You guys. I think there might be something wrong with me.
For the past few weeks I've been having vivid dreams where I star as a but kicking hero. It's so weird; my inner psyche must be really overly confident in my self defense skills. The closest I've been to karate class is jackie chan films (and kicking the microwave shut with an enthusiastic hi-yah), but I haven't watched an action film for months and months. I just don't understand the sudden boost of action in my dreams.

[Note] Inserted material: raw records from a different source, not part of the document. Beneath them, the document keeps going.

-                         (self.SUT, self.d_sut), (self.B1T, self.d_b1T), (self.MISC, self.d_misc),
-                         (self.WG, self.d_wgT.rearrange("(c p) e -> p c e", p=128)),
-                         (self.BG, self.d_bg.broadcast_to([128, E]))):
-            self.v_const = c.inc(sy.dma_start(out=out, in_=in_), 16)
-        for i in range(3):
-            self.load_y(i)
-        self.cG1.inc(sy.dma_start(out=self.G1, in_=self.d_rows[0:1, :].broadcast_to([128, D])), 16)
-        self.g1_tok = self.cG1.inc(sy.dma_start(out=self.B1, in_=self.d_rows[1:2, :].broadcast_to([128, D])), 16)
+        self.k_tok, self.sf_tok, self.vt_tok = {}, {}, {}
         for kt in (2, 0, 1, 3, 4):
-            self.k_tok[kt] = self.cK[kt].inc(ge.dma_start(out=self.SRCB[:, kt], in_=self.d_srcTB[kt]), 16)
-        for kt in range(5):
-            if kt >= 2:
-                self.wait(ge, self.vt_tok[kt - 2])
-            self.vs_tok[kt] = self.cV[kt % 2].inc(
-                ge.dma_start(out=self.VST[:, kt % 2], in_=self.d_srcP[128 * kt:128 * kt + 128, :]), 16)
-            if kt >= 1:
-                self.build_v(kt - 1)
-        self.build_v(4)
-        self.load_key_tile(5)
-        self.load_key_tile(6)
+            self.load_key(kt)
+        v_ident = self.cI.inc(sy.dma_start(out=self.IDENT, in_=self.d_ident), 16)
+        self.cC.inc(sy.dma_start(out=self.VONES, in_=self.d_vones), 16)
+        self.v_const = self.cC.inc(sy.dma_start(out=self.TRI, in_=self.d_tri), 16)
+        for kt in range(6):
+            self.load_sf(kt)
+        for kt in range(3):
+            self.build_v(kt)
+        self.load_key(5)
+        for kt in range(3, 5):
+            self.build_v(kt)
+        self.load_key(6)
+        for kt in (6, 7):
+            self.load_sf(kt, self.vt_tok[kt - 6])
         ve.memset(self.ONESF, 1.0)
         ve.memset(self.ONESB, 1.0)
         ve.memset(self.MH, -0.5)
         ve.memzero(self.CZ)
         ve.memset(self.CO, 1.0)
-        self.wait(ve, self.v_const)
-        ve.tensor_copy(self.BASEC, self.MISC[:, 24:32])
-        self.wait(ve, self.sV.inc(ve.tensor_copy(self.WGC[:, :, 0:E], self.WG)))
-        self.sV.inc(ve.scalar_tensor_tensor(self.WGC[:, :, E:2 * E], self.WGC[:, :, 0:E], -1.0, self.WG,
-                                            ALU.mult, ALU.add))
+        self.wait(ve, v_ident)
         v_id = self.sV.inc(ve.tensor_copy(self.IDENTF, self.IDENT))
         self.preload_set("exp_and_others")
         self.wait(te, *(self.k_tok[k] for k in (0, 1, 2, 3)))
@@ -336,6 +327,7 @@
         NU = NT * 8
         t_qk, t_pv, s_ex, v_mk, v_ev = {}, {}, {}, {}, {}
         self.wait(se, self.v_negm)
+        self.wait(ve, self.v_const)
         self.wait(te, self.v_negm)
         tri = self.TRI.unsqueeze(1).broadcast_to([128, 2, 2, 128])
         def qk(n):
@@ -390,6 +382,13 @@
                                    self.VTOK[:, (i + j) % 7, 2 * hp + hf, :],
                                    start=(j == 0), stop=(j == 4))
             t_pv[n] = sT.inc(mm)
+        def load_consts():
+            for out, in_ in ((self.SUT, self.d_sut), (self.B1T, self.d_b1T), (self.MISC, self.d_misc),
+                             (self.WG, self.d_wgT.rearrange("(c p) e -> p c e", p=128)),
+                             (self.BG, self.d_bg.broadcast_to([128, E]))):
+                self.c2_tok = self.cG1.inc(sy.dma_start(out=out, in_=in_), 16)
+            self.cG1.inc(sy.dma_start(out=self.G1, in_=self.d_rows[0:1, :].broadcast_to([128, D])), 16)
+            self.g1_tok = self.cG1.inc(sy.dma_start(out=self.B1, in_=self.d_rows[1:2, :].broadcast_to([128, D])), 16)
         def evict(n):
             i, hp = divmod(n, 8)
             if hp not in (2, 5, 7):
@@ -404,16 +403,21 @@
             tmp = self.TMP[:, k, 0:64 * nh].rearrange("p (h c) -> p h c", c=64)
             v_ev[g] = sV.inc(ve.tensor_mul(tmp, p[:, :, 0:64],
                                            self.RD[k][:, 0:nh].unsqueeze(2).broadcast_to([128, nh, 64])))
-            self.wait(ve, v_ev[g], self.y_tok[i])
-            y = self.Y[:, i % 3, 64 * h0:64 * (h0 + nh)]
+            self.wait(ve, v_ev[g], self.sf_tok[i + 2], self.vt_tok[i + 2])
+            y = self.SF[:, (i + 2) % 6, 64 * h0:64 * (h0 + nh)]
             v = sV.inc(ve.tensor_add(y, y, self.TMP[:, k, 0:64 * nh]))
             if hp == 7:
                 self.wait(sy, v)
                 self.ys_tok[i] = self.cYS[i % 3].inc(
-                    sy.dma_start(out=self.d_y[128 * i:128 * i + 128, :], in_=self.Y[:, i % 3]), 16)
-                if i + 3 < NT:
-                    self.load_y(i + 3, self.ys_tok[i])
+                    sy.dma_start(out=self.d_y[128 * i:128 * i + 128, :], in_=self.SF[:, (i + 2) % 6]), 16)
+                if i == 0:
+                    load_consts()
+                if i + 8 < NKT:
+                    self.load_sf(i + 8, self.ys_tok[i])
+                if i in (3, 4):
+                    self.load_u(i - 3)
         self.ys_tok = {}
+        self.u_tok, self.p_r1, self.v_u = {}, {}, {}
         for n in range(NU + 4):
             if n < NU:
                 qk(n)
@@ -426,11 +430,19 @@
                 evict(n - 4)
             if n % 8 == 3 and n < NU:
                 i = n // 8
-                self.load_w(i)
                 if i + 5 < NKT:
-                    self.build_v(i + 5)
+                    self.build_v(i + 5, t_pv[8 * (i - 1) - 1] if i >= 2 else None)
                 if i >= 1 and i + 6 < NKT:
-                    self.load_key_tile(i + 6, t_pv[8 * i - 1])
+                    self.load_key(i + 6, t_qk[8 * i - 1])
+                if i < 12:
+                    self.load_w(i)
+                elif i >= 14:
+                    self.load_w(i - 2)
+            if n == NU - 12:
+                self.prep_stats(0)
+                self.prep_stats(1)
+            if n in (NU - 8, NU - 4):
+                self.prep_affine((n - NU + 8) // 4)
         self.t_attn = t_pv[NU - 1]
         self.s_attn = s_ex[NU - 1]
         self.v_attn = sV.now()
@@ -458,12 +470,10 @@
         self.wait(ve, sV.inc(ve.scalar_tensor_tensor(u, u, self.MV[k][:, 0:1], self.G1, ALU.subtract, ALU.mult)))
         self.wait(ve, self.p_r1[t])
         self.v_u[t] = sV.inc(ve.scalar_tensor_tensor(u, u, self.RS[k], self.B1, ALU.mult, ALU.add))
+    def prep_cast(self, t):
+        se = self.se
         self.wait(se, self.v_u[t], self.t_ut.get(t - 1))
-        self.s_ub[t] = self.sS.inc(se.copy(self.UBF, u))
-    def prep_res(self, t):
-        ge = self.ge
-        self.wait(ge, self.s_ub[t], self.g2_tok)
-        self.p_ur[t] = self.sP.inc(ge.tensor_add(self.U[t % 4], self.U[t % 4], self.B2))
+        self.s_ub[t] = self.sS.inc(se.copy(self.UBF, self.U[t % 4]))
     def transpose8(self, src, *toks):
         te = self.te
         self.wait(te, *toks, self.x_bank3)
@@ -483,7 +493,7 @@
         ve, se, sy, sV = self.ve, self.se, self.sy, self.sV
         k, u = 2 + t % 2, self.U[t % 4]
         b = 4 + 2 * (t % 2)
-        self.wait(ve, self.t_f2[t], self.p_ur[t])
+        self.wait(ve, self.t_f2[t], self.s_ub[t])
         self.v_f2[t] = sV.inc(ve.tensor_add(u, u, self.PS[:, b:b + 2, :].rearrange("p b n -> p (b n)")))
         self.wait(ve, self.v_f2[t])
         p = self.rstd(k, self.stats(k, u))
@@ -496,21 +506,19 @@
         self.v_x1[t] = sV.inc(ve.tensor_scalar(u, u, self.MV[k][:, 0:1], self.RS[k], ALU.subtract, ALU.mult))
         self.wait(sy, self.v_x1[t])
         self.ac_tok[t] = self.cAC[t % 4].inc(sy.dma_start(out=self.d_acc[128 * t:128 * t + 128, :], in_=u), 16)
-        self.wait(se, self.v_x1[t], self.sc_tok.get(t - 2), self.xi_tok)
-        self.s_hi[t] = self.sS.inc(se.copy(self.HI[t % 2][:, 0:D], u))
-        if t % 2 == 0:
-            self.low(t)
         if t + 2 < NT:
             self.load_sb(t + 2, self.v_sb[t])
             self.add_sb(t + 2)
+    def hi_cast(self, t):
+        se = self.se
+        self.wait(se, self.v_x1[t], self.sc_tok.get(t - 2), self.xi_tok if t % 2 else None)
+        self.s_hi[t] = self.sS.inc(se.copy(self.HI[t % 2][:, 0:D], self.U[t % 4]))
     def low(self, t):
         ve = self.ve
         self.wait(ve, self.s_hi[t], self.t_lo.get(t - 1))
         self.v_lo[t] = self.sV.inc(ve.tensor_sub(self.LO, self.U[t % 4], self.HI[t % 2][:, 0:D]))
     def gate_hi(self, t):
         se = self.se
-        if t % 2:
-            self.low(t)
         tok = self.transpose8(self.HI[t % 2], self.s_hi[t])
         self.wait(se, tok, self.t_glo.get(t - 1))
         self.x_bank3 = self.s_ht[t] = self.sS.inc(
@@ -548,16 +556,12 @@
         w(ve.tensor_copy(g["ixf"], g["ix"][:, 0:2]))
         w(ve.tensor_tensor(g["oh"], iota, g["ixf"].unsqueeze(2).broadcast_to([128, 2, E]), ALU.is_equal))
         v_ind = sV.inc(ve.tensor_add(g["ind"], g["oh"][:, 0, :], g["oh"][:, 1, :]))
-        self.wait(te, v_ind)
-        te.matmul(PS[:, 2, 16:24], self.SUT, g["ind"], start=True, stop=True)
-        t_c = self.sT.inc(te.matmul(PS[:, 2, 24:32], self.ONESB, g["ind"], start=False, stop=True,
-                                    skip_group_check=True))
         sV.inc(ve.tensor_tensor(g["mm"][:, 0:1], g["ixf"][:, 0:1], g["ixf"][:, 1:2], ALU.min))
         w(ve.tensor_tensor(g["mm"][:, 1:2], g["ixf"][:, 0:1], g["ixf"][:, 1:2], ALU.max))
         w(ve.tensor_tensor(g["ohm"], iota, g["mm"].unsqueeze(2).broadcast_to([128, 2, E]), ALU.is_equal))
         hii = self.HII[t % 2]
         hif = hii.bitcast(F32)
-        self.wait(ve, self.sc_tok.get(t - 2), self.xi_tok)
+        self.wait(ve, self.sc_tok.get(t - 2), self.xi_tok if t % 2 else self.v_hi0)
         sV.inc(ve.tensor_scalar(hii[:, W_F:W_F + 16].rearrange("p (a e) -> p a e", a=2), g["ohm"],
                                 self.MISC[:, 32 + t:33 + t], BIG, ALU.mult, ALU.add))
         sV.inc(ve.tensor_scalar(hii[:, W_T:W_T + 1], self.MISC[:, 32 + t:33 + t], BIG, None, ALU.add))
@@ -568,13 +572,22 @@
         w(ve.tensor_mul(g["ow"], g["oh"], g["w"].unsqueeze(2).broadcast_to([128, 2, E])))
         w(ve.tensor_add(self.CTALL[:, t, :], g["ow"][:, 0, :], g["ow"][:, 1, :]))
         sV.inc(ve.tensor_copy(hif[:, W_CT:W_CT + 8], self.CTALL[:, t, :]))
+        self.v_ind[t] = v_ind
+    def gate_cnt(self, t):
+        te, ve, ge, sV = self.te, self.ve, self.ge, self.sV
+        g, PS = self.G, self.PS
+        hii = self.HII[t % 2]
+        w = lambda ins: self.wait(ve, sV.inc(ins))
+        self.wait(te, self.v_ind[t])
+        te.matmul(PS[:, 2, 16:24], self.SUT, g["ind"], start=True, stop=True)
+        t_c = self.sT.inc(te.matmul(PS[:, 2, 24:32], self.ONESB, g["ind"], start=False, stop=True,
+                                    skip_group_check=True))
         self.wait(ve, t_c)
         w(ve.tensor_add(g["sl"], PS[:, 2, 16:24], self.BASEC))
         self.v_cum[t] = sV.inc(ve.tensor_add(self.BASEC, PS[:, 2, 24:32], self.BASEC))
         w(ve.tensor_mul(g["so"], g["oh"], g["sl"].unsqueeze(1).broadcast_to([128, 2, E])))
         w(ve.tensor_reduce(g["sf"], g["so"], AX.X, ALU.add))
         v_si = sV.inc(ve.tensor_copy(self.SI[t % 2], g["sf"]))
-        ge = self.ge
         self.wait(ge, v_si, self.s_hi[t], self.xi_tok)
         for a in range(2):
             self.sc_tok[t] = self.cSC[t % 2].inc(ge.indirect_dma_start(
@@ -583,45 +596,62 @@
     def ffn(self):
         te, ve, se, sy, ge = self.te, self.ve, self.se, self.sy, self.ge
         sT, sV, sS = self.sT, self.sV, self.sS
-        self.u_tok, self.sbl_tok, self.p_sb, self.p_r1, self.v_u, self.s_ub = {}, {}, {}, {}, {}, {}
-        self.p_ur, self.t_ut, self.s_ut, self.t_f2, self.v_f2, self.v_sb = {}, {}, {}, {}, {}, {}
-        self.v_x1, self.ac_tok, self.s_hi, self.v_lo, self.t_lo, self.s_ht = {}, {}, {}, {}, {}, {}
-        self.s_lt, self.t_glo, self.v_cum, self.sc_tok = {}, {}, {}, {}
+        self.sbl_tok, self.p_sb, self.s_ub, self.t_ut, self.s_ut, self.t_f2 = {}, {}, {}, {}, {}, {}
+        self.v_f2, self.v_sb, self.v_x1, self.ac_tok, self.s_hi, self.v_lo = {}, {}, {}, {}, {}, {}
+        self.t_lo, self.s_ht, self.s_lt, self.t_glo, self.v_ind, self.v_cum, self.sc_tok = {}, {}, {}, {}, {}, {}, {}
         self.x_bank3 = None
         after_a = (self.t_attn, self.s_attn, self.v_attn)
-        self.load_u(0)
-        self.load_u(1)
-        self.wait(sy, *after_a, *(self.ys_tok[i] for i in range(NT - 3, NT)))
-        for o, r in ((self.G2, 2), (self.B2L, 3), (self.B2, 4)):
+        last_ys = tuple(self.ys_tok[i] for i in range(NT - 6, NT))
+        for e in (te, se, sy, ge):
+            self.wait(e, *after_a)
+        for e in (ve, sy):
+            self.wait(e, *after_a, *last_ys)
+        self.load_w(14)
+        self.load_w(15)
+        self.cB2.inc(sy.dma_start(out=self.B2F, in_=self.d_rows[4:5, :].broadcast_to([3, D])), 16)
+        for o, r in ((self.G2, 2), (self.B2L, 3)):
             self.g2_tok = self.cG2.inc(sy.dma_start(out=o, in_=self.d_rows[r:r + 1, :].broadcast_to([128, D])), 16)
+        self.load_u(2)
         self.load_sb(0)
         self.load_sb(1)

They all have a very 'sleek secret agent spy' feel to them. And gid has only been in one of them; we were on the same team trying to save someone from some horrible fate. The last few nights its like I've been a spectator in my dream- like there's two of me. I'm watching myself in my dream. I'll see a bad guy coming behind me, and before I get a chance to warn myself that he's going to try to get me, the me that I'm watching elbows the bad guy in the chest with ridiculous strength, then I disarm him, smack him with his own gun across the face, rendering him unconscious. Then, calmly, I walk away in broad daylight as I slide retro sunglasses over my eyes. Cool as a cucumber. I'm not positive if there is jazzy music in the background. There might be. The me watching me in my dream, by the way, is completely startled. Where the heck did that come from? '
What's really concerning is that I think I've (the awake alyssa) been infected with the overconfidence. The other day, as I was walking out of the grocery store, there was a guy about 20 feet away from me who didn't necessarily look suspicious, (but in movies, its always those ones that are sleeper bad guys) and as he walked closer and closer, I made an action plan as to what I would do if he hypothetically were to try anything fishy. By the time he walked past me (with a charming smile and nod) I had one hand clutching my keys wolverine style, and the other clenching my clutch wallet. In case you were wondering, I planned to smack him with my clutch (only $12.99 at target and ADorable) and then if he was still conscious, I was going to use some serious XMEN skills on him. Oh! Maybe I'm having these dreams because of the new x-men movie coming out! That makes sense. I've always yearned to be an X- Chick.
The first few times I had these 'Bourne-Identity-esque' dreams, it was funny, and entertaining for gideon when I would excitedly tell him what an awesome spy dream-alyssa is, but they've been happening pretty frequently for about three weeks now. What the-?
Has anyone within earshot of my cyber-voice ever had an experience like this? Is it the hummus I've been eating or the excessive kool-aide squeeze its? Is it the 10 miles I ran this week? Are the sore muscles in my legs sending messages to my brain that are translating to action packed dreams? Is it the change of schedule- going from a full time job to part time work and lots of time to think and online shop? Seriously, you guys. I could be Jack Bauer's body guard. Not that I'm trying to stop it-- I kind of like having a new action story to tell Gid in the morning. But there's nothing wrong with me, right?
I'm still planning on having carrots, some hummus and a squeeze it for lunch. Notify me if you think it would be ill advised.
Have an adventurous friday, friends!